- **Task**: The word "what" marks the lines to report; pull each of them from the listing.

◆ ◆ ◆ ◆ ◆

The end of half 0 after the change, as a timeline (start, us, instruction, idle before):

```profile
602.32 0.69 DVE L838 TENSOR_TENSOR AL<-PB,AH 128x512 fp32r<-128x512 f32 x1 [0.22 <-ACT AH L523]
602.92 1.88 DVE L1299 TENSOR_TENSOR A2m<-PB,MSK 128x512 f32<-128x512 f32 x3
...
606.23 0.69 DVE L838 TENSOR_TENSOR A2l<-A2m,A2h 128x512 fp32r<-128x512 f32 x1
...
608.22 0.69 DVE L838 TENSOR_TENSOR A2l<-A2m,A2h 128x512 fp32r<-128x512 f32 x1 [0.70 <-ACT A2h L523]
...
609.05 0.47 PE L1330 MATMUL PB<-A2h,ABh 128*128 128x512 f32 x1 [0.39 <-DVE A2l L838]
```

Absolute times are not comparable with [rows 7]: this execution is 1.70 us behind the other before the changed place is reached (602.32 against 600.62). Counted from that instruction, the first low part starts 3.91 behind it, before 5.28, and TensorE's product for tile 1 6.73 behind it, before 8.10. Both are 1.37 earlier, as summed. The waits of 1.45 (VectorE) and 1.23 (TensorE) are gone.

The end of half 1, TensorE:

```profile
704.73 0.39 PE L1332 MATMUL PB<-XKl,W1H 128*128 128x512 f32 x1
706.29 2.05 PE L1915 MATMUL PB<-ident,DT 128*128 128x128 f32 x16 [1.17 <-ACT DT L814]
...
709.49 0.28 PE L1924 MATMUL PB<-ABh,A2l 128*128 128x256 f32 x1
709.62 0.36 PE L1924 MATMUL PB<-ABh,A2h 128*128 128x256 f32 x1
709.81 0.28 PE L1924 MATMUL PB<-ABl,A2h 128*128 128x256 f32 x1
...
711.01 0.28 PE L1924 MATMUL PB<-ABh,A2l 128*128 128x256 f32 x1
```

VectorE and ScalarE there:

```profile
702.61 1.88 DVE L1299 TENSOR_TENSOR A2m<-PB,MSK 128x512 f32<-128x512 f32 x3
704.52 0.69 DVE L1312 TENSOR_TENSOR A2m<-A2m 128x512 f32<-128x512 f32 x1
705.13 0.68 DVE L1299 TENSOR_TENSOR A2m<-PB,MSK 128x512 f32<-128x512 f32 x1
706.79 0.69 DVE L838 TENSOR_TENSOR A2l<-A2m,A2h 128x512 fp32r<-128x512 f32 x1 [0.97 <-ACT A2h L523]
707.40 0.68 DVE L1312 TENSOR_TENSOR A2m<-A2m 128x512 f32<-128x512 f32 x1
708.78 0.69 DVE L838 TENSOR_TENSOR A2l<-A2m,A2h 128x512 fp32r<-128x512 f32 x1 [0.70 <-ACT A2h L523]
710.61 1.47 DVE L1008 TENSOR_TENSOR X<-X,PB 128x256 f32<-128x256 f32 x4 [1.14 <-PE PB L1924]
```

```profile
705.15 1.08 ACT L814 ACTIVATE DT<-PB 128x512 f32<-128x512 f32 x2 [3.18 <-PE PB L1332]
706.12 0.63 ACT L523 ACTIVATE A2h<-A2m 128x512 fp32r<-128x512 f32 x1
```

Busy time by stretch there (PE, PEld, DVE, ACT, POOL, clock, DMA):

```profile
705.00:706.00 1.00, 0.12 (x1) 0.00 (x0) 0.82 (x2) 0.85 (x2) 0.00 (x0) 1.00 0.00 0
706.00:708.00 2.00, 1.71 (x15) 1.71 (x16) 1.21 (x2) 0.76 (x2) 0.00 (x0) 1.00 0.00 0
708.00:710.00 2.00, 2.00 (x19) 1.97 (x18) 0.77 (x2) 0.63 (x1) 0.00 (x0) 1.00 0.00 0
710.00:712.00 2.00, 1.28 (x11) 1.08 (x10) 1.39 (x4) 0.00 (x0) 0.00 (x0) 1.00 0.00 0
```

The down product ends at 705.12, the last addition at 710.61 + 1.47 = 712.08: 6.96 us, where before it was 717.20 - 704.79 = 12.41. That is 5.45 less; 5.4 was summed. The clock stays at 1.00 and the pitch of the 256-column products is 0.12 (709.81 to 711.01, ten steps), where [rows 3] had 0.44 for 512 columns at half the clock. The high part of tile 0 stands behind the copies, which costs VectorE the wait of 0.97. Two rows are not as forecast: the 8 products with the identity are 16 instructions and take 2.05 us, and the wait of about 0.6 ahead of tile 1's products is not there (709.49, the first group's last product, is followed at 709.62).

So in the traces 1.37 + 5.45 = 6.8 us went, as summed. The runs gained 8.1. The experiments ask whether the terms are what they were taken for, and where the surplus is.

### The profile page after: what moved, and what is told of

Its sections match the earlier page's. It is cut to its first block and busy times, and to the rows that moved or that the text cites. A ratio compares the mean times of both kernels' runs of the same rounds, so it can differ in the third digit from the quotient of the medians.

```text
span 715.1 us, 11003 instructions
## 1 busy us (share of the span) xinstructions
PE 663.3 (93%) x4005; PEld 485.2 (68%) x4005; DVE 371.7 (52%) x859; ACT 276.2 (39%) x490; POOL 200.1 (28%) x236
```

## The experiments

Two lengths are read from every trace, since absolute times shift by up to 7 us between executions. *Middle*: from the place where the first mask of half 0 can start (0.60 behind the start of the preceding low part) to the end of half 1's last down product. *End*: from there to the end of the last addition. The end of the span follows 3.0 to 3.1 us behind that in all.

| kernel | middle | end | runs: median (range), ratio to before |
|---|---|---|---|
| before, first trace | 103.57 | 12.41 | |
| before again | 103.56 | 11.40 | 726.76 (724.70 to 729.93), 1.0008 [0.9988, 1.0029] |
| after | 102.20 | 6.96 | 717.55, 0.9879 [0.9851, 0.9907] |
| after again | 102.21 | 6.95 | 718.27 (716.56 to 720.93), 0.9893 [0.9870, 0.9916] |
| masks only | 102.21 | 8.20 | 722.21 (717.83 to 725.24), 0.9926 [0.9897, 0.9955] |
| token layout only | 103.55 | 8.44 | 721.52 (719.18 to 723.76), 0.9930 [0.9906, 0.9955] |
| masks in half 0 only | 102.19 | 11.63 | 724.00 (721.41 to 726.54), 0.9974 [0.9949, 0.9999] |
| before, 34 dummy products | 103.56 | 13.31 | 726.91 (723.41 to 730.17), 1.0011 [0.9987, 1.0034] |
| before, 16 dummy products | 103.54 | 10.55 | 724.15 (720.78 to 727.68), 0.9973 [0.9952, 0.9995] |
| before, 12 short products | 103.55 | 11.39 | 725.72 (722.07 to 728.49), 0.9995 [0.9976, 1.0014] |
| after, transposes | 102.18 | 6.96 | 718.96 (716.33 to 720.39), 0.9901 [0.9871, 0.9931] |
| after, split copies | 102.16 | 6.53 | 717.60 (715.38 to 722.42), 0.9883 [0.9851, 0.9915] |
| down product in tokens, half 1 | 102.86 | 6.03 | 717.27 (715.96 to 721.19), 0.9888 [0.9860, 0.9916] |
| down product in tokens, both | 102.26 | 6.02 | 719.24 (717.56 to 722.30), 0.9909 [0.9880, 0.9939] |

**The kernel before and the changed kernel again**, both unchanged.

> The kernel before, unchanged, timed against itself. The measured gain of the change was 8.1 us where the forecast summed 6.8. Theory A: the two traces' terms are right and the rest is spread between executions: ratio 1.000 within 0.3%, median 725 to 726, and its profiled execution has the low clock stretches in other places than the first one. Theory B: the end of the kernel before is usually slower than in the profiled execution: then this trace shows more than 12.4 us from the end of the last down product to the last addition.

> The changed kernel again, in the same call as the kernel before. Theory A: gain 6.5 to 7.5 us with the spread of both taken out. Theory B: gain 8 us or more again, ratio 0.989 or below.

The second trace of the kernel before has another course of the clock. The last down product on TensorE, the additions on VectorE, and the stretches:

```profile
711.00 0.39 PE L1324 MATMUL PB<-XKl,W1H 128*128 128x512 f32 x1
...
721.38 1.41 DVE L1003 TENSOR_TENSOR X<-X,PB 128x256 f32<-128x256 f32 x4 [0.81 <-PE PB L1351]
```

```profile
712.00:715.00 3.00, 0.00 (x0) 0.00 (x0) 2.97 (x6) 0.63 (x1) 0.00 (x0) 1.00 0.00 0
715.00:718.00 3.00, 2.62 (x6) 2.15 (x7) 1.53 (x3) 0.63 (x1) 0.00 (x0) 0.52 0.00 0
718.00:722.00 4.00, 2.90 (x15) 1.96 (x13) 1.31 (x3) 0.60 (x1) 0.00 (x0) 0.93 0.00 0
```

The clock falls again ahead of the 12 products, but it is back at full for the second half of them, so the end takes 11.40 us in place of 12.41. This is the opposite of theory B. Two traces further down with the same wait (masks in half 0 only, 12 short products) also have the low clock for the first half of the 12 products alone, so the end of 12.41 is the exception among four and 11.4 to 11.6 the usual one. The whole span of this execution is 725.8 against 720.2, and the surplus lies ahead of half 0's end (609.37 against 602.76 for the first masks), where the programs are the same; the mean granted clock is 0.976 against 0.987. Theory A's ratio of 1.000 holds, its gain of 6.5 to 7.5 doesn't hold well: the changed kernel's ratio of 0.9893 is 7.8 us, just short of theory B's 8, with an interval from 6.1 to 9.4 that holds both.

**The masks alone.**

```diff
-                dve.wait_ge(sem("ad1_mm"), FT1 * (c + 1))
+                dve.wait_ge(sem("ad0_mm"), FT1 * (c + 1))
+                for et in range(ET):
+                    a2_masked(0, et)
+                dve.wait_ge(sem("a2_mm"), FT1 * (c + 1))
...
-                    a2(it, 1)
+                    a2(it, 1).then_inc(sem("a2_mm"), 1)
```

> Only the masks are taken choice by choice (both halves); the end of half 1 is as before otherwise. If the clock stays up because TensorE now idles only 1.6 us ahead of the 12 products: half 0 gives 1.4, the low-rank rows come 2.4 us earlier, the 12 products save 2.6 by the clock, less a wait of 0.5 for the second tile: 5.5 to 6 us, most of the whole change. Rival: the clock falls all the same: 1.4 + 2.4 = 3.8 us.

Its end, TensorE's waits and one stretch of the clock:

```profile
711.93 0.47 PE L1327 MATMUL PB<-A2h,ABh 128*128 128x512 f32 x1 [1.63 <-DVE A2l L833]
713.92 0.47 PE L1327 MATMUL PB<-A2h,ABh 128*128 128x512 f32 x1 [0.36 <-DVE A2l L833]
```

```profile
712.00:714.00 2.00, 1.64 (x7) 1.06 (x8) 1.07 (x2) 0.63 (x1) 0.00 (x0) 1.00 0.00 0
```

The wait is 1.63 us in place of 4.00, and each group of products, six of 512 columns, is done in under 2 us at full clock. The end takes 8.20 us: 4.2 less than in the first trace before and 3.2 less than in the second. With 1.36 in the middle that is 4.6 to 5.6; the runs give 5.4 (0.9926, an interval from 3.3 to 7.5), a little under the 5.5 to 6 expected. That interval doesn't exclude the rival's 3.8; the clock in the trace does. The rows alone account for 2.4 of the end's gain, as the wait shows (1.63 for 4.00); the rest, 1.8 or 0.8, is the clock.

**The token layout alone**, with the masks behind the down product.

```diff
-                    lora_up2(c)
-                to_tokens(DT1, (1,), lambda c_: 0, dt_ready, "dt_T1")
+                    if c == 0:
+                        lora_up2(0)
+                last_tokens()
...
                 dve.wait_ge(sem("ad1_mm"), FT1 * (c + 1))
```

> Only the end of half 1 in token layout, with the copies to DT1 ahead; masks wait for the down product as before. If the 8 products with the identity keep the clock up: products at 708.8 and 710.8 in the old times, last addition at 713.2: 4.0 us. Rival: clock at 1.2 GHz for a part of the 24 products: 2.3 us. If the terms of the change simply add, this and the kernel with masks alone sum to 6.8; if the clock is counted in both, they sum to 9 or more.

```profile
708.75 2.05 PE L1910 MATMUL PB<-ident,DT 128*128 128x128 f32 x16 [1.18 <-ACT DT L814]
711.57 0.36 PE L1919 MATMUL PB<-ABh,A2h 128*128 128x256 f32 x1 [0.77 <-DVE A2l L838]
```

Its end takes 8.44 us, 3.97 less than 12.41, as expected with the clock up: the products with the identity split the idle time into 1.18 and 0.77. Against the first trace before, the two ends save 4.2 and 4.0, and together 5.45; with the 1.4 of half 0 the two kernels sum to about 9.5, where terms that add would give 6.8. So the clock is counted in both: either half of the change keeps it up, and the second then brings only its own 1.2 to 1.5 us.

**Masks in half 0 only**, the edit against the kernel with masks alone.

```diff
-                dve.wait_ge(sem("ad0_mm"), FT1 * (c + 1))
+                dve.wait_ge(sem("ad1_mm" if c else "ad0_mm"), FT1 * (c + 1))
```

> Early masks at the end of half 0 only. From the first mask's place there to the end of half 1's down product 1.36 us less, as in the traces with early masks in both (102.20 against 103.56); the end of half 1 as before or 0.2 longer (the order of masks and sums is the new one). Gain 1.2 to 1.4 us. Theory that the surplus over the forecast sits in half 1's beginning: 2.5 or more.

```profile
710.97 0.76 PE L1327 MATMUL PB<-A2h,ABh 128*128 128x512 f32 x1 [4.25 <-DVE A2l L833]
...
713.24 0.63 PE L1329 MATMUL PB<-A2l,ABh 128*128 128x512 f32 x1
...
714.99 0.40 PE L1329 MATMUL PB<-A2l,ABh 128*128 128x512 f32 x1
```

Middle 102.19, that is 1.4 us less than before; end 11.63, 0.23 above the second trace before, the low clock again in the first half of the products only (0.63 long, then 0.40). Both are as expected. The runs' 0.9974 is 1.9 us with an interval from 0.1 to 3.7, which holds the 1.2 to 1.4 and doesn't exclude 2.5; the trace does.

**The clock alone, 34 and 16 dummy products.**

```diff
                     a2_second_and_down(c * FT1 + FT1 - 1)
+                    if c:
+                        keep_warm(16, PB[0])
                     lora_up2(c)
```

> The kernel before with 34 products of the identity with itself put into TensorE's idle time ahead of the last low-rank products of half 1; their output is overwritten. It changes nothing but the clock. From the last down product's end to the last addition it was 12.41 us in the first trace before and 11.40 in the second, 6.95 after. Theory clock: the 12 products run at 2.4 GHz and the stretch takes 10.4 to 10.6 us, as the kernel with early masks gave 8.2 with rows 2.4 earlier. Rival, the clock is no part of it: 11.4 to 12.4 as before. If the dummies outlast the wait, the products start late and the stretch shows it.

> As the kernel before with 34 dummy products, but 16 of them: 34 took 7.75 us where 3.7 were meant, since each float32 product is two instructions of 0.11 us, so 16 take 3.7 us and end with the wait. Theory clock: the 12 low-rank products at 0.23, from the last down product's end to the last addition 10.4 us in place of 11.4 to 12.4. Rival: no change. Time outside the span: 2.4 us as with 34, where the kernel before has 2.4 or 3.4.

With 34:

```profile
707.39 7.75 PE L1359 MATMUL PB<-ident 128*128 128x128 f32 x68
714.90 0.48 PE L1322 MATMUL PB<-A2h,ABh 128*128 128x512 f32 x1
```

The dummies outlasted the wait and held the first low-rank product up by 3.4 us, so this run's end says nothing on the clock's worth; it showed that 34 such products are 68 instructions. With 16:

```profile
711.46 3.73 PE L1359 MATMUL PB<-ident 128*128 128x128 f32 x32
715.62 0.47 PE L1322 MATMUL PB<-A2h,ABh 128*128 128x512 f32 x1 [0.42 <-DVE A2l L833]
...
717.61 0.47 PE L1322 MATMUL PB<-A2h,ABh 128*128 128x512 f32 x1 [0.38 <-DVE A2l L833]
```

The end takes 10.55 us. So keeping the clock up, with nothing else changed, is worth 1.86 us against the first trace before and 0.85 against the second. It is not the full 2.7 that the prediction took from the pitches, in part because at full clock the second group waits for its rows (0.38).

◆ ◆ ◆ ◆ ◆

- **Written reply**:
So in the traces 1.37 + 5.45 = 6.8 us went, as summed. The runs gained 8.1. The experiments ask whether the terms are what they were taken for, and where the surplus is.
### The profile page after: what moved, and what is told of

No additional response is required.